## Problem statement
Every line holding the word "unsqueeze" should be copied from the material.

(Dataset content Opens)

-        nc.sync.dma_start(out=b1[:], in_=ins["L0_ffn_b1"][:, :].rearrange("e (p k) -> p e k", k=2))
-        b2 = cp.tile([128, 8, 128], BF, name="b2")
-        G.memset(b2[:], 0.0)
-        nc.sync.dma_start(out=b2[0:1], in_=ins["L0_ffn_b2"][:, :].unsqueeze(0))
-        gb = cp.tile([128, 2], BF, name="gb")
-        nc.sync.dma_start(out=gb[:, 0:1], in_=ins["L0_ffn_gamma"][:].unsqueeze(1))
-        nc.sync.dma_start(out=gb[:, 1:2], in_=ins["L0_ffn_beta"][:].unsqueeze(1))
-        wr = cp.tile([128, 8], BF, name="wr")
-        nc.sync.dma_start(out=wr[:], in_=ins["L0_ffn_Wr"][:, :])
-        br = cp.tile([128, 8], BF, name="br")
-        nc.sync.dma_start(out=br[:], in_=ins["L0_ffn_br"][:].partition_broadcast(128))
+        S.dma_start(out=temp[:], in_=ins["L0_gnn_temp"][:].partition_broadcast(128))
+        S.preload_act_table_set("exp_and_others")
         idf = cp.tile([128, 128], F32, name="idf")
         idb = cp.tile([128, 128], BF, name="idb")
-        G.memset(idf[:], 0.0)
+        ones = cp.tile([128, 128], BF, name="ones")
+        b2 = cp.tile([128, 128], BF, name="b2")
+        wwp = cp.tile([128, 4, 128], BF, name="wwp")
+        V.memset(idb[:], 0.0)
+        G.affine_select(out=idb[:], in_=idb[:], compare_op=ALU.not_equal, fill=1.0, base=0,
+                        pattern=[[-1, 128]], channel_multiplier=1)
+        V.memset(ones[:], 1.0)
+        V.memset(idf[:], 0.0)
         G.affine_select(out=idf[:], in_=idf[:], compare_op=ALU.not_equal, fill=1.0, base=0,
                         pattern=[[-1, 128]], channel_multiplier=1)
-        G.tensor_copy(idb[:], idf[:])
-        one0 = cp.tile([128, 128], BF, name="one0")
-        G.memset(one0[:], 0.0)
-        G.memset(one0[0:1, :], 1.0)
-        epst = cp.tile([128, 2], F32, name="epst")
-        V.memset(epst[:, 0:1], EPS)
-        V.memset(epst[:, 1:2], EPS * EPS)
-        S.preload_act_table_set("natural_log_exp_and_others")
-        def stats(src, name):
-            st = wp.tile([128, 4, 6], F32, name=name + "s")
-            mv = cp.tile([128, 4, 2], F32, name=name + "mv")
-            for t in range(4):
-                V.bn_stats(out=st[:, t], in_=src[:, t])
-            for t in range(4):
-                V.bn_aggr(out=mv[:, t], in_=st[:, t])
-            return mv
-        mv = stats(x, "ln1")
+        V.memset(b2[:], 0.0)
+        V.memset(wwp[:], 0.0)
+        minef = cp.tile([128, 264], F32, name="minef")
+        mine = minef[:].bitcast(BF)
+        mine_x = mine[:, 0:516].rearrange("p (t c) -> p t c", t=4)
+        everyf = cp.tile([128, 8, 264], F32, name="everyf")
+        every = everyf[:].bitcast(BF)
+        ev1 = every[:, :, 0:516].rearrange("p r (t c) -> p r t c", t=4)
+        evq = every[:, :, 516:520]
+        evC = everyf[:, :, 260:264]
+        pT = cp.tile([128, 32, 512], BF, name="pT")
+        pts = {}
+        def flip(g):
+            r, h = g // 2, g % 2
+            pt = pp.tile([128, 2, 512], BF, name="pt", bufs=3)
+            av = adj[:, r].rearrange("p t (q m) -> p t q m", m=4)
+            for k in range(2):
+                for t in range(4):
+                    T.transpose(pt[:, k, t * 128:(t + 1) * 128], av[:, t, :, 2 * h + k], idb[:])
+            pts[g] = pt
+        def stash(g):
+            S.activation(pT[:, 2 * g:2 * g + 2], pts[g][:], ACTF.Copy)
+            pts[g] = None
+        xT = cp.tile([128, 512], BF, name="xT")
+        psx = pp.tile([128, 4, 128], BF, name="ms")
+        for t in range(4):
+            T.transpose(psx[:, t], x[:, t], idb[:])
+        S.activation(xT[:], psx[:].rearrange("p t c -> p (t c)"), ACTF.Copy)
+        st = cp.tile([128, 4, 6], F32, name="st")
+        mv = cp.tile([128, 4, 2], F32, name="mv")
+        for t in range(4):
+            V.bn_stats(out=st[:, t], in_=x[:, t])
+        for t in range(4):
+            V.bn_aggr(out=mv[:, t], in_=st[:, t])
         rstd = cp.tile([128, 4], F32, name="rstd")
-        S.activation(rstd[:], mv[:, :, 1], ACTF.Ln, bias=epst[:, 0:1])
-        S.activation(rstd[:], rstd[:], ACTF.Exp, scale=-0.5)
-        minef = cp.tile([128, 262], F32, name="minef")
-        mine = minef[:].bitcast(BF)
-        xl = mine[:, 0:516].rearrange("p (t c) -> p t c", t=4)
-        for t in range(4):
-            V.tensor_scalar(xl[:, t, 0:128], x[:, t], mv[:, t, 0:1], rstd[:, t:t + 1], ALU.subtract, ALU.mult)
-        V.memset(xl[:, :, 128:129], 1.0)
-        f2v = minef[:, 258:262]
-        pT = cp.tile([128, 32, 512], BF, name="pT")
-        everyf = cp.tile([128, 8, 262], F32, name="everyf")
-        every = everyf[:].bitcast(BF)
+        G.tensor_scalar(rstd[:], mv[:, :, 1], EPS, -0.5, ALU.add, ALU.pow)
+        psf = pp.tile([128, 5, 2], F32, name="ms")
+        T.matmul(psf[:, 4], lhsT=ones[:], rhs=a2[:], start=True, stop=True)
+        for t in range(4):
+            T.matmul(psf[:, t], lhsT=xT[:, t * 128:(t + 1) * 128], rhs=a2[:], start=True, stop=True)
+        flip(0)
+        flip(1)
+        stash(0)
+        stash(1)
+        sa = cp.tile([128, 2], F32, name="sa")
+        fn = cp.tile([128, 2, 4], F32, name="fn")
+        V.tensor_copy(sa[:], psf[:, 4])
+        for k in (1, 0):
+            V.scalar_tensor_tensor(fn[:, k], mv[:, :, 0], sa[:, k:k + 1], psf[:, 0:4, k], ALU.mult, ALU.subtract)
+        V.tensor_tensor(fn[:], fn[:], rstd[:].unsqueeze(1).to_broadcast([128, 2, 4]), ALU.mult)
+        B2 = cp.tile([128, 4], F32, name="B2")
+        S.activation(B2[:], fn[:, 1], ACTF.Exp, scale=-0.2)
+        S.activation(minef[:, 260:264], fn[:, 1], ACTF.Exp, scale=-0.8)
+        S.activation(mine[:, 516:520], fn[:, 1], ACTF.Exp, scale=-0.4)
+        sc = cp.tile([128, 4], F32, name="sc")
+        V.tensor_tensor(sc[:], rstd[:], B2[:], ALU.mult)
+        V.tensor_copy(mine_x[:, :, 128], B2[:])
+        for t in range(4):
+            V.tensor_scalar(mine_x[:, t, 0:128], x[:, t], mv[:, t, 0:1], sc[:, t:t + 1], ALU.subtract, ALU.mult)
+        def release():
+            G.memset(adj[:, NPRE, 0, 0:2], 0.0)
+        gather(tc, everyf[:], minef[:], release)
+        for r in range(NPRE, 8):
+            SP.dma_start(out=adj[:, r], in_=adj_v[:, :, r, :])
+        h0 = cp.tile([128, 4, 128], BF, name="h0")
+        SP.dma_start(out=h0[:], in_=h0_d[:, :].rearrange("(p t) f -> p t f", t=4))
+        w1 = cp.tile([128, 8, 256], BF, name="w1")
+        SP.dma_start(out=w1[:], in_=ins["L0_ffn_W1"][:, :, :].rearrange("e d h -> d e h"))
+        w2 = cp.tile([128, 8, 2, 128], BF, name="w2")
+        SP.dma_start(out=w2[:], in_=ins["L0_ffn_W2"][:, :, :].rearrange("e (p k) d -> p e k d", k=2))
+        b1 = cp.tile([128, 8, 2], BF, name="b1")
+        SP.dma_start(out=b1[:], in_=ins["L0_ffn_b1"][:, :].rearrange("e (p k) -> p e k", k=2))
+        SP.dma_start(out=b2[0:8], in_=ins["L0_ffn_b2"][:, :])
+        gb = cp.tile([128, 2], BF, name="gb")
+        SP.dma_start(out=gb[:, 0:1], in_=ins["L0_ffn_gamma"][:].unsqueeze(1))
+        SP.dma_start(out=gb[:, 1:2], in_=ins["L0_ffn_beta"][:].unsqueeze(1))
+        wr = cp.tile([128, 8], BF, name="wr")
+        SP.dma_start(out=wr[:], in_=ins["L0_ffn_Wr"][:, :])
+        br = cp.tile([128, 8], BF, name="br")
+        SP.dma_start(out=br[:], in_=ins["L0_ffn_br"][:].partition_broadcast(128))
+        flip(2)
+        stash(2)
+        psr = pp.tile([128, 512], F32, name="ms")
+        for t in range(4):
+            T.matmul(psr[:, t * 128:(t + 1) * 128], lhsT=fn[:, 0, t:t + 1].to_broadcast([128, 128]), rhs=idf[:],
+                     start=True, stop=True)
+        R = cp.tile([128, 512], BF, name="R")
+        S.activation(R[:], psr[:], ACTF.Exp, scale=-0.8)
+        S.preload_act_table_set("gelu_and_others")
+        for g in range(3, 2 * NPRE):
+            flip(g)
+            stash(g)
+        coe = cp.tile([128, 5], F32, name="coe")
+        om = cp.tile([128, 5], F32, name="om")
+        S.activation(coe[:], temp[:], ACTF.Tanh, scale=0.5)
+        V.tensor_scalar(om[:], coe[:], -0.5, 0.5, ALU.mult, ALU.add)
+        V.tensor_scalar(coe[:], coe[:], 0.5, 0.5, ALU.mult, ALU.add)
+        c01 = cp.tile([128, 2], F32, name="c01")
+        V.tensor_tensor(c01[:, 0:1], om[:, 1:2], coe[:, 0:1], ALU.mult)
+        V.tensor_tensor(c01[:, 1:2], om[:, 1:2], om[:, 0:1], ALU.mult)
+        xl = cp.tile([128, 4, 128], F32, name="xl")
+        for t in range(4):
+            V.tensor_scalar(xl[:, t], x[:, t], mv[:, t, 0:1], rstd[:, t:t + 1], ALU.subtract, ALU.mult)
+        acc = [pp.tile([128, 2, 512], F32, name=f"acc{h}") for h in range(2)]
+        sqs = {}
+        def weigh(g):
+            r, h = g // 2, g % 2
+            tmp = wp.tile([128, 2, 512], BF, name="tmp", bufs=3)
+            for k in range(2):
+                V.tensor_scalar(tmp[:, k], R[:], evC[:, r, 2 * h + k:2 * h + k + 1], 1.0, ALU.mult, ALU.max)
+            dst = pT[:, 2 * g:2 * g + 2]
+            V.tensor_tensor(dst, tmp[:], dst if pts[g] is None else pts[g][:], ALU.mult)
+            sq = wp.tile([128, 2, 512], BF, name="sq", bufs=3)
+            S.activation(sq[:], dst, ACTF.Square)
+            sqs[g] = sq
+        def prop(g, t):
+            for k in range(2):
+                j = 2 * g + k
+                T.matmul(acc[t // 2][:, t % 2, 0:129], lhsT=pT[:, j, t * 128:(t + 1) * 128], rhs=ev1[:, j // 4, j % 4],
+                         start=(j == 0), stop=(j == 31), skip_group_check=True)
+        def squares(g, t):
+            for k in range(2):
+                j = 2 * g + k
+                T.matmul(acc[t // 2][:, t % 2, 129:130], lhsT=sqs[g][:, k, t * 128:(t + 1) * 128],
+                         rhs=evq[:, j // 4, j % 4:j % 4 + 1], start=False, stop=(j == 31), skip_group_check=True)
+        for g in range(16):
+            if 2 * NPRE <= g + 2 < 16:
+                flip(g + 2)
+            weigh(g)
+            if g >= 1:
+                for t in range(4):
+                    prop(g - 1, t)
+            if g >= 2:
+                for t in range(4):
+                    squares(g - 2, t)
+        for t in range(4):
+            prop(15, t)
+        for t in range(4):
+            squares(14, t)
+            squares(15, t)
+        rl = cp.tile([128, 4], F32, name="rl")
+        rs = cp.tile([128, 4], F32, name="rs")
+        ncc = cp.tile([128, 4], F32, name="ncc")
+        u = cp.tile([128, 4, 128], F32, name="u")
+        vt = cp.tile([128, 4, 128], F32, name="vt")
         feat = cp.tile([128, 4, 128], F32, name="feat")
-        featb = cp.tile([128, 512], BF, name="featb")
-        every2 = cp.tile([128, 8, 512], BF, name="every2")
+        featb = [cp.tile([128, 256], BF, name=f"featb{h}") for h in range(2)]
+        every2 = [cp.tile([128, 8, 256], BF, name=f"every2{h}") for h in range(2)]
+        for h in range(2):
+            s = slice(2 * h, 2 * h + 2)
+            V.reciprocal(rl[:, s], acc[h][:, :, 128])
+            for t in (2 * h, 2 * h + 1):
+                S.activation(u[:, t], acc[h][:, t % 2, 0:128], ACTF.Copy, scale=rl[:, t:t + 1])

(Dataset content Closes)

## Exercise output
-        nc.sync.dma_start(out=b2[0:1], in_=ins["L0_ffn_b2"][:, :].unsqueeze(0))
-        nc.sync.dma_start(out=gb[:, 0:1], in_=ins["L0_ffn_gamma"][:].unsqueeze(1))
-        nc.sync.dma_start(out=gb[:, 1:2], in_=ins["L0_ffn_beta"][:].unsqueeze(1))
+        V.tensor_tensor(fn[:], fn[:], rstd[:].unsqueeze(1).to_broadcast([128, 2, 4]), ALU.mult)
+        SP.dma_start(out=gb[:, 0:1], in_=ins["L0_ffn_gamma"][:].unsqueeze(1))
+        SP.dma_start(out=gb[:, 1:2], in_=ins["L0_ffn_beta"][:].unsqueeze(1))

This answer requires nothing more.